I’m finding it challenging to find expediency in packing up after settling in at a place for longer than 3 days. It’s at this stage where we’ve settled in and found homes for our ‘stuff’. But in order to travel efficiently and without movement of the Airstream’s innards, everything needs to have a place and semi-permanent home. So in leaving Kitty Hawk today, it took us a good 3 hours of battening up the hatches, tucking the bikes and wood in under the tonneau cover. With a wistful goodbye to our wonderful new friends, we started our trek south through Hatteras National Seashore and Island crossing via 40 minute ferry to Ocracoke. What a beautiful trip, with a plethora of birdlife spiralling patterns of whimsy as they forged through the strong south winds (which wreaked havoc on our gas mileage). This was our second ferry crossing with both the truck and trailer, and with slaDE~s skilled maneuvering in to the tight ships parking bay, we breezed of and off without event or worry.
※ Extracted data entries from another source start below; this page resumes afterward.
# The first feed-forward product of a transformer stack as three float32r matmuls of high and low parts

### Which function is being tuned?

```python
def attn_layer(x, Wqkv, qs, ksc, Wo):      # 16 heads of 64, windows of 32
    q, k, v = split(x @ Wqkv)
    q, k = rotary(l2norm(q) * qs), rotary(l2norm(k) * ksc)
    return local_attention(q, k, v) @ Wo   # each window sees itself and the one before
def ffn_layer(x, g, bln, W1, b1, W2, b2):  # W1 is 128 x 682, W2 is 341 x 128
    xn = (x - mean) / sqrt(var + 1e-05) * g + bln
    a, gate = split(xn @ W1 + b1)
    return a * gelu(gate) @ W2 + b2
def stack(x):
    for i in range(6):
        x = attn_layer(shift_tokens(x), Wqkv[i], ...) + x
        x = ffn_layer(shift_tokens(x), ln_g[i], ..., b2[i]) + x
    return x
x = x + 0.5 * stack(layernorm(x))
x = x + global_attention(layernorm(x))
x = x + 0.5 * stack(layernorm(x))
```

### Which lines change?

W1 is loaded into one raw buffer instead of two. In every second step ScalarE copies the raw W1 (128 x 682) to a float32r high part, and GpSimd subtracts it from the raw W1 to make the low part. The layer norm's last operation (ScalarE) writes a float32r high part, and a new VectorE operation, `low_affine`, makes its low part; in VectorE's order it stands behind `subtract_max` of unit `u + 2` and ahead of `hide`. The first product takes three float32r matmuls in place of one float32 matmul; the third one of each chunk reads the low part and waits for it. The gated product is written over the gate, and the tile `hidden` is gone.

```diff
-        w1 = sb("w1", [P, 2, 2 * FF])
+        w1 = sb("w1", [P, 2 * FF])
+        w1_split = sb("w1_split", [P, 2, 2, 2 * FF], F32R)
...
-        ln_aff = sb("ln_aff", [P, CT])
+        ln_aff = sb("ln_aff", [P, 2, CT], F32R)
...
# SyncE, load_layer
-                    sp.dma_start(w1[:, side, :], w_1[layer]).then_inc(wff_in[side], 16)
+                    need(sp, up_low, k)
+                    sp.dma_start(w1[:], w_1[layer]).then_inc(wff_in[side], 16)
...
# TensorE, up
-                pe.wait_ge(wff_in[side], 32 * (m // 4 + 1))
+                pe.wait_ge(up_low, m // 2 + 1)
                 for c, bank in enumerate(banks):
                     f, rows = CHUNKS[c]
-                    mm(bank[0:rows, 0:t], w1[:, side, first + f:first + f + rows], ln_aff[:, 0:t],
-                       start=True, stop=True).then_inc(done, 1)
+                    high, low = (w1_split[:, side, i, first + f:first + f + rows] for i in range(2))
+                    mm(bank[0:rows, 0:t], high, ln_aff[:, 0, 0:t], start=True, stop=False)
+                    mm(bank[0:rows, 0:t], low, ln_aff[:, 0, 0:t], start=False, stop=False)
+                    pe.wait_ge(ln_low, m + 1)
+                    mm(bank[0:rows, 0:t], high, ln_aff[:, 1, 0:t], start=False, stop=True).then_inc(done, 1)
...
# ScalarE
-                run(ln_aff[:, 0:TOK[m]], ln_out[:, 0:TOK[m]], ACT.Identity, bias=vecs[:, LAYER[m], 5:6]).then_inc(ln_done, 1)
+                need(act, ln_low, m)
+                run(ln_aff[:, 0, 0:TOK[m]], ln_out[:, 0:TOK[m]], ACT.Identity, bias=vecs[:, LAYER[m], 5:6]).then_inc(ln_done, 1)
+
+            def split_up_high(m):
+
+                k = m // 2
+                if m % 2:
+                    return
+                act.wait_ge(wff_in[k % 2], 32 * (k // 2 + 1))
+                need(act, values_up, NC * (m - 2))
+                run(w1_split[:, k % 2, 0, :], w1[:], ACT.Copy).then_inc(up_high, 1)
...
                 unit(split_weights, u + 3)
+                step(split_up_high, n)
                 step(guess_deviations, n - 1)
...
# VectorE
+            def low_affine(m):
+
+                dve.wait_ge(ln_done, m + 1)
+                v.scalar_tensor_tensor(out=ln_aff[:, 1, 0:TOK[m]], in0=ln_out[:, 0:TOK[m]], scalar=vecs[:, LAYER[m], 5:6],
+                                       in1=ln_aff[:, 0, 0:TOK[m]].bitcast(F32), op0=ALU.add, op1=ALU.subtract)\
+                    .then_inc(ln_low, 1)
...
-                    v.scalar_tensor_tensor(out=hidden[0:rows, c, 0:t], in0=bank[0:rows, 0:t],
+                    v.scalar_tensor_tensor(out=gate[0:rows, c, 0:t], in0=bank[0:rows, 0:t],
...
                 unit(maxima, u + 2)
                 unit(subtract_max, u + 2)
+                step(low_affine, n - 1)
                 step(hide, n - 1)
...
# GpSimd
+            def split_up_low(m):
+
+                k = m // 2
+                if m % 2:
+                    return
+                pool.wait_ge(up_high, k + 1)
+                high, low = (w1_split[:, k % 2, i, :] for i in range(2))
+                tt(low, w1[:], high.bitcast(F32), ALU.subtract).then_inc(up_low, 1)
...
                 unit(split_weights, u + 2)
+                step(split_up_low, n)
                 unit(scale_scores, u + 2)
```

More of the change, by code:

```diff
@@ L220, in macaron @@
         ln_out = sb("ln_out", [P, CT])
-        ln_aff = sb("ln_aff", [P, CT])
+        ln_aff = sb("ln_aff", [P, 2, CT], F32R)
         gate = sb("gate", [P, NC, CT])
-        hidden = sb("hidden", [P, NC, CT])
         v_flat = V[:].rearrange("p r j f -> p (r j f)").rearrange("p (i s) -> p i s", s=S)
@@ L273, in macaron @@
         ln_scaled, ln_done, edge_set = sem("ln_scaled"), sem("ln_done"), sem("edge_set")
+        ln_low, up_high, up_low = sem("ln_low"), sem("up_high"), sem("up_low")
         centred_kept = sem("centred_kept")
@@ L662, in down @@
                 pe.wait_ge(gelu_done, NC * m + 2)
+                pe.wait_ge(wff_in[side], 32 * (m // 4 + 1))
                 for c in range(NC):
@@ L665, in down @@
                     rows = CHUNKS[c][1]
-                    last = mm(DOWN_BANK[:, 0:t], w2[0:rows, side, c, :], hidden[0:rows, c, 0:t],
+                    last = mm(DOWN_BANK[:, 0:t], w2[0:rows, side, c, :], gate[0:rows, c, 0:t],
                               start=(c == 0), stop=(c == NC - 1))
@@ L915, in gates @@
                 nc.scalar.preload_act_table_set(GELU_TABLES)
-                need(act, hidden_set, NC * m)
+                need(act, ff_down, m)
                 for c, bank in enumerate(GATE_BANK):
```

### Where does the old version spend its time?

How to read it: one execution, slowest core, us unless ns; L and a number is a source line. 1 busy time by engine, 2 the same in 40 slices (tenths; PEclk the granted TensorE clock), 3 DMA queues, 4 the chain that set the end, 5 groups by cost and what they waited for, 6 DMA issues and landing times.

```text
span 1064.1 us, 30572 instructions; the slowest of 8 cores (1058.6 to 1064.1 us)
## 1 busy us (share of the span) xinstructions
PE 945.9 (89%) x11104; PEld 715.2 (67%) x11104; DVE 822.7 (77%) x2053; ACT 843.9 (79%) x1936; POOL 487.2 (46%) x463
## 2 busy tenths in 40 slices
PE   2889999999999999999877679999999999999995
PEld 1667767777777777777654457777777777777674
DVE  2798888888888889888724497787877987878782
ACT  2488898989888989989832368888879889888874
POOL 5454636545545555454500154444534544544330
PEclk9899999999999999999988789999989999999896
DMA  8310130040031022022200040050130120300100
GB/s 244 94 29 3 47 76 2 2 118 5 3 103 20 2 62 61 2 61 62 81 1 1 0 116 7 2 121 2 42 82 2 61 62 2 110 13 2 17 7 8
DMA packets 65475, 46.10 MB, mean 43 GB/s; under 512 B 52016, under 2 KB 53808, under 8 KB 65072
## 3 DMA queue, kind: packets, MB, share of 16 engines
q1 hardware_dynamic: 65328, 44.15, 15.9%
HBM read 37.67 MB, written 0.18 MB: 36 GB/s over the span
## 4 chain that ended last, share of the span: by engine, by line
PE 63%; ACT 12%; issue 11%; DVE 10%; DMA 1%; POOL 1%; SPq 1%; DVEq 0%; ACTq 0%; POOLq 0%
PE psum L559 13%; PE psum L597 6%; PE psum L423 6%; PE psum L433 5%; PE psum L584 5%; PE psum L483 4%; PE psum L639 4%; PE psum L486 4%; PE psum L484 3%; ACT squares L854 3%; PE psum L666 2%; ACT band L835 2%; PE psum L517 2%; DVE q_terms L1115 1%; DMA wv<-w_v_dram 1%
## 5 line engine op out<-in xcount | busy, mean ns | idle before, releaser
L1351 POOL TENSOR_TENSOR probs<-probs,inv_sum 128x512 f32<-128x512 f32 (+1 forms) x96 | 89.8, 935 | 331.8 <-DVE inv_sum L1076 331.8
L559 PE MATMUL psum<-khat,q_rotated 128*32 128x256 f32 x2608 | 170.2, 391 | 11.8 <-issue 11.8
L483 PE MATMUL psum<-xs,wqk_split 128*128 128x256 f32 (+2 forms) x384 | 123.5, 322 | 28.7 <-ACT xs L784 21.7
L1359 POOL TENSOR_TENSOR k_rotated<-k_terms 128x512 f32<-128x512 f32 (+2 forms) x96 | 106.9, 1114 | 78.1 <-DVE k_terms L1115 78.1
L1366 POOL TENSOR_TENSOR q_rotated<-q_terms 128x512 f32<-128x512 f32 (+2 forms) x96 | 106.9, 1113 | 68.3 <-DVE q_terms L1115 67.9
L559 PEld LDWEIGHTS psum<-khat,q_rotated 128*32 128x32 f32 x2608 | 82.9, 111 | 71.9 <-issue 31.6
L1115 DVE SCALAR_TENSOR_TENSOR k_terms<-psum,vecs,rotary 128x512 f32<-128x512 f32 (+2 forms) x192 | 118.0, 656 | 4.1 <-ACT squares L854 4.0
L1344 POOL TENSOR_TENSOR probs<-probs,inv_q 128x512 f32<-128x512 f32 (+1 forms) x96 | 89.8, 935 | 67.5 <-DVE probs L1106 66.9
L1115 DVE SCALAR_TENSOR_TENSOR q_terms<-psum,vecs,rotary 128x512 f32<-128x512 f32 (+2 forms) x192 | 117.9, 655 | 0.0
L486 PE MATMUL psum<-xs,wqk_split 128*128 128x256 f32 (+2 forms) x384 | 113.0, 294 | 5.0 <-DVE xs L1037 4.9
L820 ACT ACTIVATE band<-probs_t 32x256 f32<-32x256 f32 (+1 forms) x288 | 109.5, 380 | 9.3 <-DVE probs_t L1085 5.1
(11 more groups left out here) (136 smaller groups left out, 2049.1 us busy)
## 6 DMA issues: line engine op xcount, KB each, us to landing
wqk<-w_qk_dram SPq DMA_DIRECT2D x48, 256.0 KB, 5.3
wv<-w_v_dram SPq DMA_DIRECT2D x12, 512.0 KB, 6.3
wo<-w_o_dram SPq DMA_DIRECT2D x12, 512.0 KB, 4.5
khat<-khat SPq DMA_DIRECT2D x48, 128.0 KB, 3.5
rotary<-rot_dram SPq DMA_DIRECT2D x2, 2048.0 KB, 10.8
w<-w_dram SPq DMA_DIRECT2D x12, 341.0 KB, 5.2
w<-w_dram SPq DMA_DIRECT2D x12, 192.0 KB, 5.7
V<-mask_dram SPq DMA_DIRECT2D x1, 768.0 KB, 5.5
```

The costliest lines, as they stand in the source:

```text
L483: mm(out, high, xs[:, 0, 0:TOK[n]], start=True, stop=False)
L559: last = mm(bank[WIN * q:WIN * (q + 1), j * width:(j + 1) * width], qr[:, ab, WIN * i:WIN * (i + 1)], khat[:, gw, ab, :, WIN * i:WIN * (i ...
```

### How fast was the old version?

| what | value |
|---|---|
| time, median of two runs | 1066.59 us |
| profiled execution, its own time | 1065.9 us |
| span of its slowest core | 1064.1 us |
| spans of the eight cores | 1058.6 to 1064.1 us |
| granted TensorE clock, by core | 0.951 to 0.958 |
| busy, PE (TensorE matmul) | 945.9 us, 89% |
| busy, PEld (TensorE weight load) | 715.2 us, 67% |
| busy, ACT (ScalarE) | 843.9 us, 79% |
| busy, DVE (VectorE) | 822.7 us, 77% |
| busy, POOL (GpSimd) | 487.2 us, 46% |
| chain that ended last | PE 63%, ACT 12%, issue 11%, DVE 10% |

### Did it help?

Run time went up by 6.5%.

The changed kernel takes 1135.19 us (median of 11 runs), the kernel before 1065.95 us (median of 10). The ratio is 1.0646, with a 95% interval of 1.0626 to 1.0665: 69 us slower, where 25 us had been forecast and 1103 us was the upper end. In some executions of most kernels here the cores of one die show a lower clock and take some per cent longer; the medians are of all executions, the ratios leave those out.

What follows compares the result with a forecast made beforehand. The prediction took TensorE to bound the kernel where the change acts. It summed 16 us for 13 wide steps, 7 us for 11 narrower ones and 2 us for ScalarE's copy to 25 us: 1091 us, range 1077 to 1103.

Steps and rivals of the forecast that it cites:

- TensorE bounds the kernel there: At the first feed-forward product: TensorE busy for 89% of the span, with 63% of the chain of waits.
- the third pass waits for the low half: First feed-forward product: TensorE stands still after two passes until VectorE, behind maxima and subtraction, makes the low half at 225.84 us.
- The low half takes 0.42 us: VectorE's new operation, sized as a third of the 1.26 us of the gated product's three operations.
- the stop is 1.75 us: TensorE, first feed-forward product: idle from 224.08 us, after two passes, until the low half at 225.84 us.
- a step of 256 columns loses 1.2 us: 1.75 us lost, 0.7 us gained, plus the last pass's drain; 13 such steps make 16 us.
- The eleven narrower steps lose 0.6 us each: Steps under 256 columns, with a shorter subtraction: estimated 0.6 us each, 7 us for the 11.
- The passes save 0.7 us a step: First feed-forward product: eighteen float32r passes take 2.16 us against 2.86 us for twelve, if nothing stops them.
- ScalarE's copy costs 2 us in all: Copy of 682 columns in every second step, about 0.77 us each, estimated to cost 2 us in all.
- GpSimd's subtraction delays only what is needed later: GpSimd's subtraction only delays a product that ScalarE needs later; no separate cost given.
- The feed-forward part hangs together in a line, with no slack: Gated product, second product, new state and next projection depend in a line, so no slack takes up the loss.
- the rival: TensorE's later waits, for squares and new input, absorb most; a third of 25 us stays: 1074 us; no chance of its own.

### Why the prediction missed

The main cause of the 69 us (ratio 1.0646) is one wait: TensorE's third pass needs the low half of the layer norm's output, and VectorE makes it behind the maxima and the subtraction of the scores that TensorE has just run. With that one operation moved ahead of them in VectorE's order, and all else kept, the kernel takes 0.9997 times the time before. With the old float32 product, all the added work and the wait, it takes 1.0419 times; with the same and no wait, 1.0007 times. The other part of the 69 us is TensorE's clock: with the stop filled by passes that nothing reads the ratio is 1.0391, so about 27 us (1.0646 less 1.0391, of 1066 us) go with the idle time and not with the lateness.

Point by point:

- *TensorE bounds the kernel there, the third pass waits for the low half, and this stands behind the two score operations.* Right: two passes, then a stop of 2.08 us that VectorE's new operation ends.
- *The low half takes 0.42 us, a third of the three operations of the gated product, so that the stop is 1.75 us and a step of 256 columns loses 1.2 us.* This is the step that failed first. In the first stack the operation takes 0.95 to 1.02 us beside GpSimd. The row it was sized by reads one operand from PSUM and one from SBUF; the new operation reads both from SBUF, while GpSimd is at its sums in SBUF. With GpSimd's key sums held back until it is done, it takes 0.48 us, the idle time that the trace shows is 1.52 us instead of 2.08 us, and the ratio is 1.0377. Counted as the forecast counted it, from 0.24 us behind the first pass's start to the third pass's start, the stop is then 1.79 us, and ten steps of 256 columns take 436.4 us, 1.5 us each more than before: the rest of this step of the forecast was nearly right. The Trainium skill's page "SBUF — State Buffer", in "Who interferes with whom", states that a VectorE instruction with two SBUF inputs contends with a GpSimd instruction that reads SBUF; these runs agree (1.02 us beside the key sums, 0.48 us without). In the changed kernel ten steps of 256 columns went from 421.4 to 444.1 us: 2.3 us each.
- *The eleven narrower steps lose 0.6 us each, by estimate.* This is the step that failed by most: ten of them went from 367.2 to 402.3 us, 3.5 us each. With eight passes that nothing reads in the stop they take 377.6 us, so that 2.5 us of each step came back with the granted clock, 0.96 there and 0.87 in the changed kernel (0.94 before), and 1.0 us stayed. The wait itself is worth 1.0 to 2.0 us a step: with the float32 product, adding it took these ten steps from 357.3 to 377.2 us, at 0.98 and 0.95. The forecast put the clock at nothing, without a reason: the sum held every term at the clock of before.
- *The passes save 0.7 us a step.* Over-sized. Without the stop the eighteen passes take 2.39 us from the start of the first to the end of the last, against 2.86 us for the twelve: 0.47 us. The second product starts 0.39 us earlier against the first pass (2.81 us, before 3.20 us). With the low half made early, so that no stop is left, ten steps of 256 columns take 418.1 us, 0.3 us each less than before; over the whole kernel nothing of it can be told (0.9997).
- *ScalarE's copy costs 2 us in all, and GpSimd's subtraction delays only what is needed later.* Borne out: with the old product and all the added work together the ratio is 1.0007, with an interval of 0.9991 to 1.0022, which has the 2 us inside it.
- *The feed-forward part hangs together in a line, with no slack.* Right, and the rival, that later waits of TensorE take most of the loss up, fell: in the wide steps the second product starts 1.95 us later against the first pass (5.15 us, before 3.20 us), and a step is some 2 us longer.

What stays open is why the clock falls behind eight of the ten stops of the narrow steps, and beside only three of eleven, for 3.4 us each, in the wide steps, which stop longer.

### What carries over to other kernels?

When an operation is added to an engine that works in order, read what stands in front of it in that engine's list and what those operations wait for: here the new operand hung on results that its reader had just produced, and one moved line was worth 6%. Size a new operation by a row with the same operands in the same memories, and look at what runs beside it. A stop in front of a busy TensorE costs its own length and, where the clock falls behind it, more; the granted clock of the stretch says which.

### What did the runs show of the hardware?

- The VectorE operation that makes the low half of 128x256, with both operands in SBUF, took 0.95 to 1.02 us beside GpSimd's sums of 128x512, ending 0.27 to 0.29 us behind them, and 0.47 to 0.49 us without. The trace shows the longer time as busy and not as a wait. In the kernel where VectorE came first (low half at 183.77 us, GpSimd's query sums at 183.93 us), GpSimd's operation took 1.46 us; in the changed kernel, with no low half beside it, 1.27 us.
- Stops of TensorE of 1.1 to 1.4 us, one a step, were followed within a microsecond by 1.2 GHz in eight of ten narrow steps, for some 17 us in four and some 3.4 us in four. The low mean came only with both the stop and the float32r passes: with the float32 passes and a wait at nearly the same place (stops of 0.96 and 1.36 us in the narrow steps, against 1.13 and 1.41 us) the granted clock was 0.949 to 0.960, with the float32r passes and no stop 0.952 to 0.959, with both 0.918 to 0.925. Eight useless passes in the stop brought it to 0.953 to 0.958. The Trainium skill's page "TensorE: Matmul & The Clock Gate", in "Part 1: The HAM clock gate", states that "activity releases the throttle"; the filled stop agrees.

I think my favourite aspect of today’s venture was visiting the world-famous Cape Hatteras Lighthouse, which so happens to be the tallest brick beacon in the USA, standing 208 feet in height. This spiral-striped black and white landmark served to warn mariners of the submerged and shifting sandbars which extend almost twenty miles off Cape Hatteras into the Atlantic (known as the Diamond Shoals). Although impressive in stature, the most magnificent facet about this sandstone lighthouse is that in 1999, when threatened by beach erosion, it was moved off the shoreline by 2,900 feet. The participants didn’t take it apart and put it back together. Instead, the Lighthouse was (diamond) cut from its original base, hydraulically lifted on to steel roll-beams and moved along railroad tracks inch by inch to its present position. This outstanding Civil Engineering achievement took 23 days. The Outer Banks Lighthouse Society engraved the keepers’ names, at the original site, on the foundation stones in their memory. The vantage point from this original location is a stunning sight to witness — what a vast distance this structure was painstakingly moved (the photo of the truck in the parking lot with the Lighthouse to the far right in the background is the approximate distance of 2,900 feet in which the Lighthouse was moved over 23 days)!
At the other end of the free ferry crossing lies Ocracoke. A very quaint little Island … with it being off-season, only a handful of stores, restaurant cafes and campgrounds were open. Teeters RV Park proved to be a quick stopping point (a bit overpriced for supplying electric only, but with such cold temperatures, we were needy of a place to plug in) before setting off early in the morning for our ferry crossing to the mainland.